Supplied information: Begin

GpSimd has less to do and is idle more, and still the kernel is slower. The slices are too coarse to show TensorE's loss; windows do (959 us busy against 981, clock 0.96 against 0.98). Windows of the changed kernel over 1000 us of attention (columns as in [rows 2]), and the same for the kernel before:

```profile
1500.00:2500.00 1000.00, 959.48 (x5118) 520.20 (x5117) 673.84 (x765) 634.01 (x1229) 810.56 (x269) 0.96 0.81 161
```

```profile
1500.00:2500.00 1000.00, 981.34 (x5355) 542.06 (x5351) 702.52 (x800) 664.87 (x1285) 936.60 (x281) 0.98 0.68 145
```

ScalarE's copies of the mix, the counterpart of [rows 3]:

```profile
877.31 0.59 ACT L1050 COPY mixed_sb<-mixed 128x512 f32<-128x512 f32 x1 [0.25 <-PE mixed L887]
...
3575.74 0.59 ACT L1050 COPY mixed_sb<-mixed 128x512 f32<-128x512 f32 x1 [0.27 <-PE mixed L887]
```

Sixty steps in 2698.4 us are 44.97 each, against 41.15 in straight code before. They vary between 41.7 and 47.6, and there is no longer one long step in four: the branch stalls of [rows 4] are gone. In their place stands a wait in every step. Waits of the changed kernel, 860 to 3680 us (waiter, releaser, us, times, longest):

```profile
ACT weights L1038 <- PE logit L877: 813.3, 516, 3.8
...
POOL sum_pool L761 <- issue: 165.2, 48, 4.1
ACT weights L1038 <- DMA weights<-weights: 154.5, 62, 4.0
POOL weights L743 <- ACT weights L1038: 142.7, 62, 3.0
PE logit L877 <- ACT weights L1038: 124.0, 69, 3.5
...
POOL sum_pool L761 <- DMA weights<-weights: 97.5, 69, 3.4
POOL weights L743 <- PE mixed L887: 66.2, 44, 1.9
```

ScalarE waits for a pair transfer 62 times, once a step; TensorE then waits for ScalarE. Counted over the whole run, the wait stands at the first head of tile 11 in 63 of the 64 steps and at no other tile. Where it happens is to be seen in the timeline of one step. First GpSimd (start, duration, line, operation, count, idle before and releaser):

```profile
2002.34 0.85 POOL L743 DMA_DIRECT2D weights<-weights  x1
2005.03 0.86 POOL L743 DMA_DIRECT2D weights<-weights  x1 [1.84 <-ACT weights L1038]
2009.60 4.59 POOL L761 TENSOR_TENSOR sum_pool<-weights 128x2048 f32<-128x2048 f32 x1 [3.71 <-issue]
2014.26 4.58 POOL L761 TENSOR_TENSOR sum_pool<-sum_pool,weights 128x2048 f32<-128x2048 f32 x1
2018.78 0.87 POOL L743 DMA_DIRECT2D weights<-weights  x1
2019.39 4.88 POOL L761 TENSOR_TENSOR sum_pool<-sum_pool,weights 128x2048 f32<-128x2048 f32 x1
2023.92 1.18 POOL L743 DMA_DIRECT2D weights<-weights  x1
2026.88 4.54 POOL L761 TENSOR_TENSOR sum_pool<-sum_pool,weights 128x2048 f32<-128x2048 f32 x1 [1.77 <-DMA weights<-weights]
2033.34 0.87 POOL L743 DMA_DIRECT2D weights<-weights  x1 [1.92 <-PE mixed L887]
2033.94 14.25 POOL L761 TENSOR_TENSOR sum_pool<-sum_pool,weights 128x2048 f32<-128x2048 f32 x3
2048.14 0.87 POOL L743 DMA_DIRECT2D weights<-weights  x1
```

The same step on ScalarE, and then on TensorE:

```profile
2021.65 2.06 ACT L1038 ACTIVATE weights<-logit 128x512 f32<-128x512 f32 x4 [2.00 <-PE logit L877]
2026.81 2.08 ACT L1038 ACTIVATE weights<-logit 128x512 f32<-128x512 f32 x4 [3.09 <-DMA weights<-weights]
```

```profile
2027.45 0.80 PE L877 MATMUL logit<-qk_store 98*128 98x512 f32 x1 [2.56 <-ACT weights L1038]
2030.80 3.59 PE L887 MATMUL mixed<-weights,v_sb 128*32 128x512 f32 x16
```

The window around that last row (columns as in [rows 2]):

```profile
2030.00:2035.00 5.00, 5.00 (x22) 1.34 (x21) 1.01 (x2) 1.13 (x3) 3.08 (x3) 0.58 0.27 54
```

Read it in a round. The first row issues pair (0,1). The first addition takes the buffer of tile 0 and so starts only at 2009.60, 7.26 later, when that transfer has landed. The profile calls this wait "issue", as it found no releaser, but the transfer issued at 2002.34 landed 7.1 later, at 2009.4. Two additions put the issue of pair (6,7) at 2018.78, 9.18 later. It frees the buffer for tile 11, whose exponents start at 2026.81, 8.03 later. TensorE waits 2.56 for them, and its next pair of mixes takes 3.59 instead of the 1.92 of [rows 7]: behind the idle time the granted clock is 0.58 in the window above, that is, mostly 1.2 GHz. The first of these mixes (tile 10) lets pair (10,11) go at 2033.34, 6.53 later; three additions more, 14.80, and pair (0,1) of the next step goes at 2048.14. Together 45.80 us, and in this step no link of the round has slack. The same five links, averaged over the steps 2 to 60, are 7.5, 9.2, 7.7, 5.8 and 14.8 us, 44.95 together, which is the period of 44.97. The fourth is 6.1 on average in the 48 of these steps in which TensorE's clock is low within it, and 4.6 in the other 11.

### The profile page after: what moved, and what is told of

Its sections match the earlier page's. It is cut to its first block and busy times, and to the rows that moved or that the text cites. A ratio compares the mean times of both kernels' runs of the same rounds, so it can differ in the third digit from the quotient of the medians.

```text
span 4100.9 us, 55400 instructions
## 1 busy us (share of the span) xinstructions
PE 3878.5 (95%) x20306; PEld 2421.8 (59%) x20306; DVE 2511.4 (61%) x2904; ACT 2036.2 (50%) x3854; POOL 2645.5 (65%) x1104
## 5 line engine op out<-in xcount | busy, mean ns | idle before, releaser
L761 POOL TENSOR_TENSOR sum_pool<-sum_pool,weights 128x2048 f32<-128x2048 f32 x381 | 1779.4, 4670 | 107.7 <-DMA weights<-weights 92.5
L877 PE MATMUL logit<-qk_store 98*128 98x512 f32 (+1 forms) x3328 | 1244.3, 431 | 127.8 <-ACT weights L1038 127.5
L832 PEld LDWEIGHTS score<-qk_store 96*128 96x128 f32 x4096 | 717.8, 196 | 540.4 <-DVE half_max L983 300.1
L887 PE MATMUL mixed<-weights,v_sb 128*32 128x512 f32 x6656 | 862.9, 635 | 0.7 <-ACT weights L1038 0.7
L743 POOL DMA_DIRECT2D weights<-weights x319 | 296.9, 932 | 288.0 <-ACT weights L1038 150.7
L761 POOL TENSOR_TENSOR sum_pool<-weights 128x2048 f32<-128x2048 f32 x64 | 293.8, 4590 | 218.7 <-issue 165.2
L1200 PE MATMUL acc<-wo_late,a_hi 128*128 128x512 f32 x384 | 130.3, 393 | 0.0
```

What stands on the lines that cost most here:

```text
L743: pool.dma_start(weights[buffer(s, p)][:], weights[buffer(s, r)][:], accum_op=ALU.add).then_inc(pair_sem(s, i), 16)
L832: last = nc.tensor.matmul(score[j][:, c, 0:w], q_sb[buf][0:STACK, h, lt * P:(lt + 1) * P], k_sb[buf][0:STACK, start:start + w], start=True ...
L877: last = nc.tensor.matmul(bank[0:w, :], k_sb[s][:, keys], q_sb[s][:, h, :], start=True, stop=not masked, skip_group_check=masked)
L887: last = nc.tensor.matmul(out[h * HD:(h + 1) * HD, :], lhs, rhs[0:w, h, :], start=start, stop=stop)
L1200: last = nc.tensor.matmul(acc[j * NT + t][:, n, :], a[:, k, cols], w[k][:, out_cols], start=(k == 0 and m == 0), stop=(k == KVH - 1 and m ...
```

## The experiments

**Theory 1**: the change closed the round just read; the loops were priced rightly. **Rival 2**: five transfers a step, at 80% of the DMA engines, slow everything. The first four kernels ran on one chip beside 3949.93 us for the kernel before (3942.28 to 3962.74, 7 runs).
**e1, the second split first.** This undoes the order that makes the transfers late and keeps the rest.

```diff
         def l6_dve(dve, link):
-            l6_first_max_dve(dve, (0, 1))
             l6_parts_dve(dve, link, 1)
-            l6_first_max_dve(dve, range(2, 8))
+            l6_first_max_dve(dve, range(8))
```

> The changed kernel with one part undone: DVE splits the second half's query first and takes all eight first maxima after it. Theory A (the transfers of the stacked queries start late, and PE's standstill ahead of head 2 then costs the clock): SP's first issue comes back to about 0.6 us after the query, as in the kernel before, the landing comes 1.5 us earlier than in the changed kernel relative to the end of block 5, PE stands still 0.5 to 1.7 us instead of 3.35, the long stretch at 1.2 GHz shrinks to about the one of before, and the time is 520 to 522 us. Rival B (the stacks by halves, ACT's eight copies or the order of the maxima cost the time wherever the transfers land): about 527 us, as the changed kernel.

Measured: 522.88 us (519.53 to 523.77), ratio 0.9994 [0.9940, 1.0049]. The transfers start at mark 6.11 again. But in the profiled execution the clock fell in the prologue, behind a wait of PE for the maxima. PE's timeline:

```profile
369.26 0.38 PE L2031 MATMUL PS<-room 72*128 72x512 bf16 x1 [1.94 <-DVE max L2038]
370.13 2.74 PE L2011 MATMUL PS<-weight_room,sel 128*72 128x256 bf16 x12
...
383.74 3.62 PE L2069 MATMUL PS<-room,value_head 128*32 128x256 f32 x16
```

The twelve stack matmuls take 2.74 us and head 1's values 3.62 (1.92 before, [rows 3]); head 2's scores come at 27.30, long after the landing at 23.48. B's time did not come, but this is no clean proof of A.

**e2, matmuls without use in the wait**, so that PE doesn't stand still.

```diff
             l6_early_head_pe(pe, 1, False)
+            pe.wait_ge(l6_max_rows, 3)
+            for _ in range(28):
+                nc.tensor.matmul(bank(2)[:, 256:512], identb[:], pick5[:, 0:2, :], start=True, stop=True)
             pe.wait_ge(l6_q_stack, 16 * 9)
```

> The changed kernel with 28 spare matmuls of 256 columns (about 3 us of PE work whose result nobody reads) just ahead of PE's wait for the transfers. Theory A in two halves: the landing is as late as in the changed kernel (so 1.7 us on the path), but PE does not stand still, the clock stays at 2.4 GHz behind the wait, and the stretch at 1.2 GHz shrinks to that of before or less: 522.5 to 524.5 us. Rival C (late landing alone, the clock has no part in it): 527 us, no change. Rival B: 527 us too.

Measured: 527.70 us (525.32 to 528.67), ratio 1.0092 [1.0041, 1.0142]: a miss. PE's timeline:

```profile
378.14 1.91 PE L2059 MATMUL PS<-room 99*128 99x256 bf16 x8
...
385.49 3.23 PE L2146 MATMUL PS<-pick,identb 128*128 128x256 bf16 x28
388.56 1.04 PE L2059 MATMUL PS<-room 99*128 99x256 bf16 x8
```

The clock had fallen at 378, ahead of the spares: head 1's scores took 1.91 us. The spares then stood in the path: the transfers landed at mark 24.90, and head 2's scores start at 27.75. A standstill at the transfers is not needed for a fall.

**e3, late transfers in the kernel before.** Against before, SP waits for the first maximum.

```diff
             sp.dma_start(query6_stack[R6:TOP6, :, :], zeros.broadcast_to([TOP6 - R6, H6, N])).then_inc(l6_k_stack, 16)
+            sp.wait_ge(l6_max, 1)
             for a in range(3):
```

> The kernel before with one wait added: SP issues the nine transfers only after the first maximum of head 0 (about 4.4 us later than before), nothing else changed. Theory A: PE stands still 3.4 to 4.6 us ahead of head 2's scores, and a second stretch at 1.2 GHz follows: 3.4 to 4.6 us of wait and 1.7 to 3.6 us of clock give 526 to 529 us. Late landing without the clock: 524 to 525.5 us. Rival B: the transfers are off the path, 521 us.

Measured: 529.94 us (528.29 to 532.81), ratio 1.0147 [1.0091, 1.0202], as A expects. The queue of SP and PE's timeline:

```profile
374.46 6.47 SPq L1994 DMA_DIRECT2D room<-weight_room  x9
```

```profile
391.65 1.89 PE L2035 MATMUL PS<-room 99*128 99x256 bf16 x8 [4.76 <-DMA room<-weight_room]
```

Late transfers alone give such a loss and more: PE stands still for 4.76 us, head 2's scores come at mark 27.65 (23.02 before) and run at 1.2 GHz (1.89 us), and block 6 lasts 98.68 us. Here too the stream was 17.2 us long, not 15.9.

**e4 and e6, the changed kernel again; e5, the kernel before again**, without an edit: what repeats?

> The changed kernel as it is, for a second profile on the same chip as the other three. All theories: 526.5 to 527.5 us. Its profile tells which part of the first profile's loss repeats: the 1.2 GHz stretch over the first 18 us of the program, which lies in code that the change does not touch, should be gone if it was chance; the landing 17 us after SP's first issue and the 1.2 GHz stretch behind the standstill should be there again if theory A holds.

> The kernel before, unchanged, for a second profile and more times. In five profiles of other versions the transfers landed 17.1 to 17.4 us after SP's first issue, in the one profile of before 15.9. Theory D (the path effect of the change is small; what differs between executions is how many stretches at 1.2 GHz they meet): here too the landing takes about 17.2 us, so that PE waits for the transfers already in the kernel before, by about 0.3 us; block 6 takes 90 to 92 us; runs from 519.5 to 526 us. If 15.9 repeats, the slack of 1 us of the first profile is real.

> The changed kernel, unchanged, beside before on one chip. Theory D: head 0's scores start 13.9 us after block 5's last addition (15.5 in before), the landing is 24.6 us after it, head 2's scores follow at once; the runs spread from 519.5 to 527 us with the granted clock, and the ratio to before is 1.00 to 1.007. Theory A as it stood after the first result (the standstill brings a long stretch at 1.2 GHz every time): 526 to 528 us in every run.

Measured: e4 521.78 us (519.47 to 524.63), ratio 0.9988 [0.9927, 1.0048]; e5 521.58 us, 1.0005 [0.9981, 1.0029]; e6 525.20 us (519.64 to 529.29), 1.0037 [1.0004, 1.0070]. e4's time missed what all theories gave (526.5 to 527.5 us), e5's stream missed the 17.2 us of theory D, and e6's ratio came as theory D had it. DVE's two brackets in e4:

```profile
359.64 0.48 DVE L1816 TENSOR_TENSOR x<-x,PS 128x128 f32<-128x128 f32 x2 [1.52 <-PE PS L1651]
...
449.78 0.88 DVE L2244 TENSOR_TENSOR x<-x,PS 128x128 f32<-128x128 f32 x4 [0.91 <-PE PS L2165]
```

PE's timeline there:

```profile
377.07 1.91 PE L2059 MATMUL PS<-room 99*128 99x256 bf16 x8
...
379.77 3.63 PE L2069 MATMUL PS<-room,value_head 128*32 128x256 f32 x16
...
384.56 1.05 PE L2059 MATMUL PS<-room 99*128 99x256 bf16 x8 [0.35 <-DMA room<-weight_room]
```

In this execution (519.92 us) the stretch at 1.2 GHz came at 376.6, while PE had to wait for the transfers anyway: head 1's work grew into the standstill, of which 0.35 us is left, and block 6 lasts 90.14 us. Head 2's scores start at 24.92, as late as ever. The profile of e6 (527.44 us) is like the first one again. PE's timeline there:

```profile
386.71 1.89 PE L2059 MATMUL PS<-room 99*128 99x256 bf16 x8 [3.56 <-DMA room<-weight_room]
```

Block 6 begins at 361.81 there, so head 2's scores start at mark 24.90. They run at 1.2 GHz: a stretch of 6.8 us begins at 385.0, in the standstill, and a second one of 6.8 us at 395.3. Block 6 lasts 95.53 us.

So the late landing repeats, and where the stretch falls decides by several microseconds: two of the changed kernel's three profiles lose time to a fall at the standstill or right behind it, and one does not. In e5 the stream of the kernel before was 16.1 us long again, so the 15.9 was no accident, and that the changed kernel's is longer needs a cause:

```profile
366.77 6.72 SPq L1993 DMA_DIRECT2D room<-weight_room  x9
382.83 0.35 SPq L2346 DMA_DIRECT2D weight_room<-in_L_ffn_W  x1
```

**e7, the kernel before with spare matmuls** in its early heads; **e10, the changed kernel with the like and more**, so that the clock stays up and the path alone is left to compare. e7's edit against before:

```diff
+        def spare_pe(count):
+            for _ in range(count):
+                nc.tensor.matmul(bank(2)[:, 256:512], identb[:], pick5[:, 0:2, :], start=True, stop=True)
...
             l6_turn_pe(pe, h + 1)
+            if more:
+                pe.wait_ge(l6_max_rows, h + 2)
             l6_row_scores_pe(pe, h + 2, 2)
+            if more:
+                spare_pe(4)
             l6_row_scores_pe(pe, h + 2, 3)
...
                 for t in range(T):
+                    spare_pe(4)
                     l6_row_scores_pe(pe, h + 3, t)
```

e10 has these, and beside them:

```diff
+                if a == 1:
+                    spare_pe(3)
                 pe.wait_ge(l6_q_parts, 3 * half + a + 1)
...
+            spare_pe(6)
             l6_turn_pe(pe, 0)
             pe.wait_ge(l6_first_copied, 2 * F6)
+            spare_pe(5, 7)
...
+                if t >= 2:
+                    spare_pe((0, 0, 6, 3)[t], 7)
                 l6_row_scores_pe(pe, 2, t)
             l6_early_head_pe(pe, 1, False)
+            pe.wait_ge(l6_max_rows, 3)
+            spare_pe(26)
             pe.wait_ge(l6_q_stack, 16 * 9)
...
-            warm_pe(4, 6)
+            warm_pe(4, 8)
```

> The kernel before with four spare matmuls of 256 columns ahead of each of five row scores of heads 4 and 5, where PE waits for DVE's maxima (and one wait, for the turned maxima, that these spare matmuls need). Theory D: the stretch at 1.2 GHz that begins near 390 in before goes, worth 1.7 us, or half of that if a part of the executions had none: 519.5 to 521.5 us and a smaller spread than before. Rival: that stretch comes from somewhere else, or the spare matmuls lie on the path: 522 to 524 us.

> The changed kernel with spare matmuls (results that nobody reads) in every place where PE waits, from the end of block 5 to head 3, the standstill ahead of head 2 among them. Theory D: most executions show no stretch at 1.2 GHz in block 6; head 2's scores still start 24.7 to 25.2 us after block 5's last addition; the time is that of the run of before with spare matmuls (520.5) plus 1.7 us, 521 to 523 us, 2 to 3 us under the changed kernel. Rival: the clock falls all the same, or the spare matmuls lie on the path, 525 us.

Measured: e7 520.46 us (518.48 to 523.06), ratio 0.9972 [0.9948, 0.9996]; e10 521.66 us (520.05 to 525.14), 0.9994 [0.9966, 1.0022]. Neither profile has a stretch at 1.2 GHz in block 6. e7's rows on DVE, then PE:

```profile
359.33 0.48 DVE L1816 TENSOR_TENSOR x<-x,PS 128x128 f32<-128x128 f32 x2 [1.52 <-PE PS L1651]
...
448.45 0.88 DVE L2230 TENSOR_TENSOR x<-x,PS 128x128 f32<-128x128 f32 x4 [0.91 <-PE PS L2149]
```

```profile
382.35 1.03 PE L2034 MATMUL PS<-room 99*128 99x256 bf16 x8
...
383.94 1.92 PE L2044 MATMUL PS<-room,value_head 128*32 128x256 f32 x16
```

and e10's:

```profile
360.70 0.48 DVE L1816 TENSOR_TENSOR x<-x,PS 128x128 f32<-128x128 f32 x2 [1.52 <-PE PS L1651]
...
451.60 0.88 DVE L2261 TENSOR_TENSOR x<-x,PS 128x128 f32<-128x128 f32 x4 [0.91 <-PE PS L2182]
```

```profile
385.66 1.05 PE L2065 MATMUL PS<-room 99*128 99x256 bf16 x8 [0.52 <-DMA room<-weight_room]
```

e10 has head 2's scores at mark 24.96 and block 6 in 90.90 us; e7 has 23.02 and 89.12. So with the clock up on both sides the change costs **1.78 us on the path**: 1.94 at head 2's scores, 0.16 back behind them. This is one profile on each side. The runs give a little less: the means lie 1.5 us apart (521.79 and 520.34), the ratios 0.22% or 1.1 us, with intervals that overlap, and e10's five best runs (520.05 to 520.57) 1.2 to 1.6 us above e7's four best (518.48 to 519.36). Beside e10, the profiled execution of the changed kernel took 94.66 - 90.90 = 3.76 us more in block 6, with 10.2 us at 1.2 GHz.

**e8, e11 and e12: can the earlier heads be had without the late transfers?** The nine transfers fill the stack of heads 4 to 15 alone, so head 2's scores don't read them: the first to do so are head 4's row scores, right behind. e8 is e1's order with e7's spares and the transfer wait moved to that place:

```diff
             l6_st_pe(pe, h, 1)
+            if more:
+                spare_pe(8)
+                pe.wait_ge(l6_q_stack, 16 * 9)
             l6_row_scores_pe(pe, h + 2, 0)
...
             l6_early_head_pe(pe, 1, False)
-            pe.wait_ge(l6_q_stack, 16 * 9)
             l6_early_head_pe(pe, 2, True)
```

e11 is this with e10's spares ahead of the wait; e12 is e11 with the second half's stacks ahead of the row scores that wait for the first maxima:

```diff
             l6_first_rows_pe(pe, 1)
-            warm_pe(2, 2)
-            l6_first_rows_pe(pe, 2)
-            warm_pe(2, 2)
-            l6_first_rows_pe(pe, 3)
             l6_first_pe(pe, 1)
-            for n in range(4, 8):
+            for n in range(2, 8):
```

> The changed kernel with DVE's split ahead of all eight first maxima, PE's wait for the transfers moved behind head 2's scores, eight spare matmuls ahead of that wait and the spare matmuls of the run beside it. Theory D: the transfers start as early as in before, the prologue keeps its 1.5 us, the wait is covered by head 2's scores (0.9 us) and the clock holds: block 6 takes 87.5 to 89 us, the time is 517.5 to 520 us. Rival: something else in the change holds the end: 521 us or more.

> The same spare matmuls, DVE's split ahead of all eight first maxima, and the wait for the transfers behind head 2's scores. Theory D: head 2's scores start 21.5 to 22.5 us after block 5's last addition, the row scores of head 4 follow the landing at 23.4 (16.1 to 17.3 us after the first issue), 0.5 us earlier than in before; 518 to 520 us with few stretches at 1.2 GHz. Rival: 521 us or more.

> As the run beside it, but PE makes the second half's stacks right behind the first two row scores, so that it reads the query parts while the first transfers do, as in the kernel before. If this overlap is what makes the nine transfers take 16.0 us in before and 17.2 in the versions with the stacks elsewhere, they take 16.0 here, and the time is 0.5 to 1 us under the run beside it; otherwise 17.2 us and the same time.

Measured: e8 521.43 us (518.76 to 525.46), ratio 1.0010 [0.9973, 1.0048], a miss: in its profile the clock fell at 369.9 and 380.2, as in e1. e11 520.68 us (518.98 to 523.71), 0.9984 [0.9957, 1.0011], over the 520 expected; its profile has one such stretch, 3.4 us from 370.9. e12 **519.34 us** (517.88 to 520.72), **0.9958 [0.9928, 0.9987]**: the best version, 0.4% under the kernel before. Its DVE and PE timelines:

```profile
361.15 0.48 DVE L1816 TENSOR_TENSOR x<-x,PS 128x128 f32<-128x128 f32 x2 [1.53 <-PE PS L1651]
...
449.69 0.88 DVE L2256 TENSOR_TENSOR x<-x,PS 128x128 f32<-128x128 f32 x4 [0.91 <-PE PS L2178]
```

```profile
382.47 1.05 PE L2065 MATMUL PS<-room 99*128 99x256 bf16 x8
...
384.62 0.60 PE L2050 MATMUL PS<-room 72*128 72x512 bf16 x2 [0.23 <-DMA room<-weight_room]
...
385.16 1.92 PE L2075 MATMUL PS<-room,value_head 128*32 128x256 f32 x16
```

Supplied information: End

Wherever the word "ScalarE" appears in the listing above, copy that line.

ScalarE's copies of the mix, the counterpart of [rows 3]:
ScalarE waits for a pair transfer 62 times, once a step; TensorE then waits for ScalarE. Counted over the whole run, the wait stands at the first head of tile 11 in 63 of the 64 steps and at no other tile. Where it happens is to be seen in the timeline of one step. First GpSimd (start, duration, line, operation, count, idle before and releaser):
The same step on ScalarE, and then on TensorE:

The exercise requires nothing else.